I tried setting CUDA_LAUNCH_BLOCKING = 1 and did not get any better error message. I of course made sure the neural network has the right number of input and output parameters (this is given because it works for the first however many batches). I also standardized the inputs. Some were really large and some were closes to zero so I normalized them to all fall in the range [-1,1]. Certainly the network should be able to handle that but it still causes a problem.

Here is my training loop which WORKS with a different data set.

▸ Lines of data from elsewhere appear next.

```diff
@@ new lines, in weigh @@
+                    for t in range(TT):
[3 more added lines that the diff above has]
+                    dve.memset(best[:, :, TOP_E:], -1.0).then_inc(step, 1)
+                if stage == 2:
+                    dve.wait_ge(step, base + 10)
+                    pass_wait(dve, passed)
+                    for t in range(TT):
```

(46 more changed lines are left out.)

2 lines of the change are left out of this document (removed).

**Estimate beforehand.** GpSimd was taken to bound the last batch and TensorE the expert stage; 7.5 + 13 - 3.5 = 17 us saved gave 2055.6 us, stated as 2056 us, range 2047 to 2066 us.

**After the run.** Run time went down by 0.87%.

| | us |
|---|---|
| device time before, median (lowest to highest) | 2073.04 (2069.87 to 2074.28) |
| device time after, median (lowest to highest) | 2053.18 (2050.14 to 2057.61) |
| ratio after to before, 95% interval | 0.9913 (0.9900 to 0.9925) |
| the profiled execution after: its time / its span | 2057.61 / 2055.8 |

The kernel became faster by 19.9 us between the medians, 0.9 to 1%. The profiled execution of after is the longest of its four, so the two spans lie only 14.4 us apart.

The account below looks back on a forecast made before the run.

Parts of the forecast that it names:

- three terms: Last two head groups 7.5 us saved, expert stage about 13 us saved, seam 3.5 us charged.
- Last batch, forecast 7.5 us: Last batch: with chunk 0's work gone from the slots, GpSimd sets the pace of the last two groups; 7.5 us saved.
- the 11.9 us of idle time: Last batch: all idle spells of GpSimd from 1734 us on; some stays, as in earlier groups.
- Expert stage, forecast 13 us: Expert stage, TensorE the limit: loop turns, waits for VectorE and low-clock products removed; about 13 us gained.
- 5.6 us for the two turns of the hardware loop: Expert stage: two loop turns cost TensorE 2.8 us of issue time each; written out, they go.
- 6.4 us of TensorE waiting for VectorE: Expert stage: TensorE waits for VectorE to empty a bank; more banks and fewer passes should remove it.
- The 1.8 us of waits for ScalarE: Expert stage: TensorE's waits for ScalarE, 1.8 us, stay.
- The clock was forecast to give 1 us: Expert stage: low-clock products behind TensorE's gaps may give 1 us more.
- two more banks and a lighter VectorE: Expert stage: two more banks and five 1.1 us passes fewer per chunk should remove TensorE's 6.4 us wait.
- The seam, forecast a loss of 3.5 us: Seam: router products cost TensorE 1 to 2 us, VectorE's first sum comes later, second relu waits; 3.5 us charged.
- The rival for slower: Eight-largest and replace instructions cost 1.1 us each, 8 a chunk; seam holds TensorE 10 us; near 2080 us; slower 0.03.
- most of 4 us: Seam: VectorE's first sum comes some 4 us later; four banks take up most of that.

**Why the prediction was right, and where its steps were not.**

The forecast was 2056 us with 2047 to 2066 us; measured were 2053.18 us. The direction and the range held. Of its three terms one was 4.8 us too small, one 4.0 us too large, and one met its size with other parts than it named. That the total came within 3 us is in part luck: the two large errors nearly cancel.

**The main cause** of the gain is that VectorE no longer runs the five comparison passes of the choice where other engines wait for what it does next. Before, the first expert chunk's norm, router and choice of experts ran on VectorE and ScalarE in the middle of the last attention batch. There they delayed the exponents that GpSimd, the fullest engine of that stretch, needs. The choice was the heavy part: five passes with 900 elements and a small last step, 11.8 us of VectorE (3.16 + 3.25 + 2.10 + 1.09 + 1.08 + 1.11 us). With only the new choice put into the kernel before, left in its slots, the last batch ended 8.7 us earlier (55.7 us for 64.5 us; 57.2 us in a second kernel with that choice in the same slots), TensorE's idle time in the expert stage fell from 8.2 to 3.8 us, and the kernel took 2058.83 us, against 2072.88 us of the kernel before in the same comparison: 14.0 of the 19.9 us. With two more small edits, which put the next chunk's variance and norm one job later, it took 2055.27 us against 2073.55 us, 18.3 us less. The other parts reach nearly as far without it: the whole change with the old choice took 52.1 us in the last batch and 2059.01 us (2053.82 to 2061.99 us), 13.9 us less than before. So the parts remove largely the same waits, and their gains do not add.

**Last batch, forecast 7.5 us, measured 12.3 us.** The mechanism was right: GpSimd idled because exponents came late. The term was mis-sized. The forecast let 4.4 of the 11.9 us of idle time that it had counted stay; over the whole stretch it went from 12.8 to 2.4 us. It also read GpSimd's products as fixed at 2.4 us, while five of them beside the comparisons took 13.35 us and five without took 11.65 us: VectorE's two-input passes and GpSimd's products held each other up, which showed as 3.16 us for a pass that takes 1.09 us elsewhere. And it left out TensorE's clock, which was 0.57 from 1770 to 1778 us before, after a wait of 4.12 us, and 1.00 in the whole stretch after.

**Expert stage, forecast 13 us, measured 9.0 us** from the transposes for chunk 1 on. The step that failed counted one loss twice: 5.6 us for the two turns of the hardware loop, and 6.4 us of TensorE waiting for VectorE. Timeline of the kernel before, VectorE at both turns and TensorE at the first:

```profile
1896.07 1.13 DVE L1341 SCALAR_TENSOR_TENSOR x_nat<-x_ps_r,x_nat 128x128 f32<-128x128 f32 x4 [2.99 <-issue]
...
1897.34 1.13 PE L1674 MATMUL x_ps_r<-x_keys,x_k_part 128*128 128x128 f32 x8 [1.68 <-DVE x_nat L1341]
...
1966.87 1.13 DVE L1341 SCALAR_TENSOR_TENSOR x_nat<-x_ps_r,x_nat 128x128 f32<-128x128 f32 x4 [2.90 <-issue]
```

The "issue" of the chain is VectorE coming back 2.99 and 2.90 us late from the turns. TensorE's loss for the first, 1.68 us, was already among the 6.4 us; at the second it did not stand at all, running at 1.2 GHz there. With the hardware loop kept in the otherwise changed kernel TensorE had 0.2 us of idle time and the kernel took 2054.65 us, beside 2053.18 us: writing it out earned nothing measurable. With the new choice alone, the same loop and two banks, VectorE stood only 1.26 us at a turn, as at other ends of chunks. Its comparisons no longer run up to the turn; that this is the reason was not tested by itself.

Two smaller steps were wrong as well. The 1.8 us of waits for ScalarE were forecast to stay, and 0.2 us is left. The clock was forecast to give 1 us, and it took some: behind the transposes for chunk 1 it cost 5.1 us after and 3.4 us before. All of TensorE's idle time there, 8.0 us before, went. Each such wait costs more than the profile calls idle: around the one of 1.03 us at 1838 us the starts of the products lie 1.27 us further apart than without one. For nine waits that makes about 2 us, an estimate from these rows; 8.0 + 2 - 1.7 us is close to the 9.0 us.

It is always the line "loss.backward()" that eventually triggers the error message.

CUDA_LAUNCH_BLOCKING = 1

start = time.time()
for epoch in range(1,6):

    # Decrease learning rate at epoch 3 and 5
    if epoch == 3 or epoch == 5:
        lr = lr/3

    # Setup optimizer
    optimizer = optim.SGD(net.parameters(), lr=lr)

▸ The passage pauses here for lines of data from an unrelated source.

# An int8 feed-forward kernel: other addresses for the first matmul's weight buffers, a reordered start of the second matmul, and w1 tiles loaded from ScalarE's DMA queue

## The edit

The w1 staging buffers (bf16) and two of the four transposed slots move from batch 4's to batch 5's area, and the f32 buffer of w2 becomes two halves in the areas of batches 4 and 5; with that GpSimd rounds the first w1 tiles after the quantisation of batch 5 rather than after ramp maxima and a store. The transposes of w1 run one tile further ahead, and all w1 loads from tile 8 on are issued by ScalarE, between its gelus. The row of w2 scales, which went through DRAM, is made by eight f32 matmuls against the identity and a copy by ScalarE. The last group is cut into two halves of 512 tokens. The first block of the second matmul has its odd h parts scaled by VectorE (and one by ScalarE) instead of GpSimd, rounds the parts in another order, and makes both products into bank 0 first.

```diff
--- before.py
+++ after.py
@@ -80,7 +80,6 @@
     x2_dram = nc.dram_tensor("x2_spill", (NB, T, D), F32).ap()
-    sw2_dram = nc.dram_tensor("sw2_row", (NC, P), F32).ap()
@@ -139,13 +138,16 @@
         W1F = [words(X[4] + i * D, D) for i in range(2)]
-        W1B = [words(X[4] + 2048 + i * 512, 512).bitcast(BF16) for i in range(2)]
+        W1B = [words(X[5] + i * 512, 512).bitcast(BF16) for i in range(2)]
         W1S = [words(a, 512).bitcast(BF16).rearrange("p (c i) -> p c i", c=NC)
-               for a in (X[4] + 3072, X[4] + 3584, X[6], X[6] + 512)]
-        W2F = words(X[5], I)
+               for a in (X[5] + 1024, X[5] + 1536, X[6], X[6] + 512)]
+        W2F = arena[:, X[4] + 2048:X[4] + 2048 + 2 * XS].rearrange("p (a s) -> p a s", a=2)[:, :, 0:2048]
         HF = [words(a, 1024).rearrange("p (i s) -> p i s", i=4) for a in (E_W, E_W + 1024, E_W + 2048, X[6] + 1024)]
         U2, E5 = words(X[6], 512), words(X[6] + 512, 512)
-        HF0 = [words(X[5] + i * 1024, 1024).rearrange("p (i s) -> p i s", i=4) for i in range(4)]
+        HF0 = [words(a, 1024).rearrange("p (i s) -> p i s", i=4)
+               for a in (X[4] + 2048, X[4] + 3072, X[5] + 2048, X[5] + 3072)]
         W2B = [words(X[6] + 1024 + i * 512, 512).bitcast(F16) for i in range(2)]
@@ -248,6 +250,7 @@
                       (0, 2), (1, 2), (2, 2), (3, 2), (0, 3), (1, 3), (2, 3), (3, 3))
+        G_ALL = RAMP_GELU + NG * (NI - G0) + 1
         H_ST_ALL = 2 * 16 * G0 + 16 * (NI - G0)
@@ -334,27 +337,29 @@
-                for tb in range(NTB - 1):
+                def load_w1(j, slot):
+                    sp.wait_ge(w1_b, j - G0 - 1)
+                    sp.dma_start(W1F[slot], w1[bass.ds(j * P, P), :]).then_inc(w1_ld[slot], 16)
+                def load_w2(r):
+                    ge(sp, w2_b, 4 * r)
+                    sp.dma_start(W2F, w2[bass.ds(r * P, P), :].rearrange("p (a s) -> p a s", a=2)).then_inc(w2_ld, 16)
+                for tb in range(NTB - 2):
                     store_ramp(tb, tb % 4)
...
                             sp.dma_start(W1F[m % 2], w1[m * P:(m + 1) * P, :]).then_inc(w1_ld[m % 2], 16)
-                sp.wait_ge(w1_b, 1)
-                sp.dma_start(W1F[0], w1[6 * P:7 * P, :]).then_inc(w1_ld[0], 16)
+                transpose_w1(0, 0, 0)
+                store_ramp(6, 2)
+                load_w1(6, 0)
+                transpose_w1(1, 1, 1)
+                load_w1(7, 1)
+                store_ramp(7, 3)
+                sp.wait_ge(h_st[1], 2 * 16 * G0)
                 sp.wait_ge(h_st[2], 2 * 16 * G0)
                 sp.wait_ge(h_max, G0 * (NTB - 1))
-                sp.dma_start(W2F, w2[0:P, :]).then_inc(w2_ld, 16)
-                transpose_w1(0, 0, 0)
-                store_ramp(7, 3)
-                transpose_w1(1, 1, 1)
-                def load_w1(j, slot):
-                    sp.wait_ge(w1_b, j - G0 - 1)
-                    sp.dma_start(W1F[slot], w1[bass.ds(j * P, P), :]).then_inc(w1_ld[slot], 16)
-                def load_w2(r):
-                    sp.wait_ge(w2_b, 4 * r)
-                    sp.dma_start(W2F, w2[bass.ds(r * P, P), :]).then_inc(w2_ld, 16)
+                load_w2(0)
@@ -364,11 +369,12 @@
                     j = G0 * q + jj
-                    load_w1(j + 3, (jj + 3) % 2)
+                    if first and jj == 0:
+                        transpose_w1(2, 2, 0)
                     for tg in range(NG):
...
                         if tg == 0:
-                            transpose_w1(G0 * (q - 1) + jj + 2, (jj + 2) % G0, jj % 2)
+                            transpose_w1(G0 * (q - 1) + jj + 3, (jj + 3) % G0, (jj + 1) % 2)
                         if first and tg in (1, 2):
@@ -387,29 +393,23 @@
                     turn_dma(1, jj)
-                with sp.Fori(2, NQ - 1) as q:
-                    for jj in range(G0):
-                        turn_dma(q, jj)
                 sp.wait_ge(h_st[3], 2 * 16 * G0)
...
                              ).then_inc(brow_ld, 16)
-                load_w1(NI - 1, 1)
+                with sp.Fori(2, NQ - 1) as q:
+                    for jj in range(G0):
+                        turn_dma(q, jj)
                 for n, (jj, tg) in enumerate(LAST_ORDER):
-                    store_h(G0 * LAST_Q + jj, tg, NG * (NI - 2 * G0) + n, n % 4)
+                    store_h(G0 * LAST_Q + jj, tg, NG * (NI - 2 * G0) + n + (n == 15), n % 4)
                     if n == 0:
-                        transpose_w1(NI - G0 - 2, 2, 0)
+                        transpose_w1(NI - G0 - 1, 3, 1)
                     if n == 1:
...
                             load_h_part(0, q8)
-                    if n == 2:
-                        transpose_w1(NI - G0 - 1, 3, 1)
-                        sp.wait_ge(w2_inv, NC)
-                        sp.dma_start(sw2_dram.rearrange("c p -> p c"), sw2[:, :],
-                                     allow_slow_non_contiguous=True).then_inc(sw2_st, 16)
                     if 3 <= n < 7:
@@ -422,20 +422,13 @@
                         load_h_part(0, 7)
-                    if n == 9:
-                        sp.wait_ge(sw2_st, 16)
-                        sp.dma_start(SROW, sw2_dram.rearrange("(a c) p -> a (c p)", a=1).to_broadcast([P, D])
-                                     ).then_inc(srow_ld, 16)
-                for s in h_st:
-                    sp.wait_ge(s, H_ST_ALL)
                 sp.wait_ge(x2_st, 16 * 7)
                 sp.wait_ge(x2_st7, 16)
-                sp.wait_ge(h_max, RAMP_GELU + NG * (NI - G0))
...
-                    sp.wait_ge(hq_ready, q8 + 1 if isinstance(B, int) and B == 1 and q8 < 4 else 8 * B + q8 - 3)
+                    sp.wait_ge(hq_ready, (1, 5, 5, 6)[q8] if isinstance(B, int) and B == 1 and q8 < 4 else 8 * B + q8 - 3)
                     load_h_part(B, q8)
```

    # Initialize stats to zeros to track network's progress
    running_loss = 0
    running_error = 0
    num_batches = 0

    # Shuffle indices to train randomly
    shuffled_indices = torch.randperm(50000)

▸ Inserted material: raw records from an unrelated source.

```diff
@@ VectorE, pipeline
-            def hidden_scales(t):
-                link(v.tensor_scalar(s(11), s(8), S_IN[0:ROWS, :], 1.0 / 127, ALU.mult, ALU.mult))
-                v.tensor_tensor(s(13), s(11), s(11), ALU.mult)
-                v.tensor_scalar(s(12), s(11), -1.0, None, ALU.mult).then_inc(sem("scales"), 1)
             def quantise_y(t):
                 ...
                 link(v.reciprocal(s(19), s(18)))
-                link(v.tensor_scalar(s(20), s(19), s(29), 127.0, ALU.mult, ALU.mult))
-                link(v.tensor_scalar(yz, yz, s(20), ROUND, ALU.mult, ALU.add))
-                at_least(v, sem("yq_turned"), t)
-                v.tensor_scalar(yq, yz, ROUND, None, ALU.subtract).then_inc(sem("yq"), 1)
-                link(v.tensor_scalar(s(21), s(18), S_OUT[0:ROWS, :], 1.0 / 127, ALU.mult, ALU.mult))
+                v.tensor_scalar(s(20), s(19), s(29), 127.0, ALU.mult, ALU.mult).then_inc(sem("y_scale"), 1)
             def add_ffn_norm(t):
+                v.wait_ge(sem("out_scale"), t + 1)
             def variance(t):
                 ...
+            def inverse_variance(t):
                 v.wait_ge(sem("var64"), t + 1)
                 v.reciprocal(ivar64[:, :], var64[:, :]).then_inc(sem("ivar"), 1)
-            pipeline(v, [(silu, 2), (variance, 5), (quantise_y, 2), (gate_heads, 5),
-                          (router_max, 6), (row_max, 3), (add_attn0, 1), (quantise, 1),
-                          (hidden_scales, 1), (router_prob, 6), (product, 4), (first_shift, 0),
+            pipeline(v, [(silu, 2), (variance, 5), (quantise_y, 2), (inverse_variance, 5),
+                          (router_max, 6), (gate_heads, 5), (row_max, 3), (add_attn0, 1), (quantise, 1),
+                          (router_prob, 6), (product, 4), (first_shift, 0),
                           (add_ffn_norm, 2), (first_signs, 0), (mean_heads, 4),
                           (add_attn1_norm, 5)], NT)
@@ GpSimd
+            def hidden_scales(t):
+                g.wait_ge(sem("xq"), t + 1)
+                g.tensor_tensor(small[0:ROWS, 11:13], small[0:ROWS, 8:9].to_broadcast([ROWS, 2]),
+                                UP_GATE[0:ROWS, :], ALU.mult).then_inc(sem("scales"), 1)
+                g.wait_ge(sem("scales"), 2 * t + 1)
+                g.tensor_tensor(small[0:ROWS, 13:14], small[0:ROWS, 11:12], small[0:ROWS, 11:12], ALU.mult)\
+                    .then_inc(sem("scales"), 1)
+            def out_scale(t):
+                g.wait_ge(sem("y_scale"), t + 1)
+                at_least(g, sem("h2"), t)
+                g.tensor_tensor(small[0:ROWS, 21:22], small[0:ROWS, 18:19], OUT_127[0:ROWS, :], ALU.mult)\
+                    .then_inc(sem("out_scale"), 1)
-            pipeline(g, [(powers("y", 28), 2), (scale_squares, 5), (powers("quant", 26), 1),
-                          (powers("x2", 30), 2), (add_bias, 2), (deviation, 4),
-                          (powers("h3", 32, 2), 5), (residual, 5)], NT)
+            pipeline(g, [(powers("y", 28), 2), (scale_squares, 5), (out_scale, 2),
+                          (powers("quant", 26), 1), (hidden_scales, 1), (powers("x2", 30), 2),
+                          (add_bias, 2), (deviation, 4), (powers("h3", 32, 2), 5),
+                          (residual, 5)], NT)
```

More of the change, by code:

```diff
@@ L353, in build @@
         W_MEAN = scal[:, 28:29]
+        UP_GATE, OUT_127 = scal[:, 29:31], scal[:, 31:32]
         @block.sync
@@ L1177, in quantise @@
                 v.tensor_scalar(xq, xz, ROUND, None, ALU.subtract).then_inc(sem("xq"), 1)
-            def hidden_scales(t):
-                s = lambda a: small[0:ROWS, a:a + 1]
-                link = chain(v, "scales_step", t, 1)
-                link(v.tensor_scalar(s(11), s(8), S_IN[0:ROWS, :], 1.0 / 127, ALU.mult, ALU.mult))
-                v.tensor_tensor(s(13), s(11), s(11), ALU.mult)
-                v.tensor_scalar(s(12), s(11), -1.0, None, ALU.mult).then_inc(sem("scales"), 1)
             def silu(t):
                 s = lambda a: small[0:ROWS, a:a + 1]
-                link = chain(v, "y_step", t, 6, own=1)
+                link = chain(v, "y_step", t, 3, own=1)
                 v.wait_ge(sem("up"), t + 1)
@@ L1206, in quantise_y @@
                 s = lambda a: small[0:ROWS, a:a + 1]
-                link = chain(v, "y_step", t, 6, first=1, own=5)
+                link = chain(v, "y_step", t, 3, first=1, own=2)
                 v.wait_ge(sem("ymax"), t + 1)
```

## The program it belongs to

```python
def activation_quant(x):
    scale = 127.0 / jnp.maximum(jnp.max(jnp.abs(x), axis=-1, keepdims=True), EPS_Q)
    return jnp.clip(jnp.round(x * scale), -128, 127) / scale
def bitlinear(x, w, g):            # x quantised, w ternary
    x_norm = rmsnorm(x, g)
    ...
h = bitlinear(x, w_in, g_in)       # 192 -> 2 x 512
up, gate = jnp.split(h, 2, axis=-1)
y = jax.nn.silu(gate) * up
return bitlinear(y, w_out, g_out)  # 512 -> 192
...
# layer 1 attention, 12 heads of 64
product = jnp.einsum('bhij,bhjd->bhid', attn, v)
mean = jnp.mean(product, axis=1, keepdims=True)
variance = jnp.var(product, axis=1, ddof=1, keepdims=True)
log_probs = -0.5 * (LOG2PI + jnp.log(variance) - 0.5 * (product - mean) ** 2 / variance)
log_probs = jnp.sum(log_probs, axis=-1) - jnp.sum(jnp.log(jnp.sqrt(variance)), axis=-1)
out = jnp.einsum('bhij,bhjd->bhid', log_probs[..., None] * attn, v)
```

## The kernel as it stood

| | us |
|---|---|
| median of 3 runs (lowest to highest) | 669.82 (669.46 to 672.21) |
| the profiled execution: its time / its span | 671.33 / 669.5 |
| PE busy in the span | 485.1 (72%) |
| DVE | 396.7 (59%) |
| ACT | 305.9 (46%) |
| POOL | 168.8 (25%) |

    for count in range(0, 50000, bs):

        # Clear gradient before each iteration
        optimizer.zero_grad()

        # Setup indices for minibatch
        if (count + bs > 50000):
            indices_list = shuffled_indices[count : ].tolist() + shuffled_indices[ : (count + bs) - 50000].tolist()
            indices = torch.Tensor(indices_list)
        else:
            indices = shuffled_indices[count : count + bs]

        # Create minibatch
        minibatch_data = train_data[indices]
        minibatch_label = train_label[indices]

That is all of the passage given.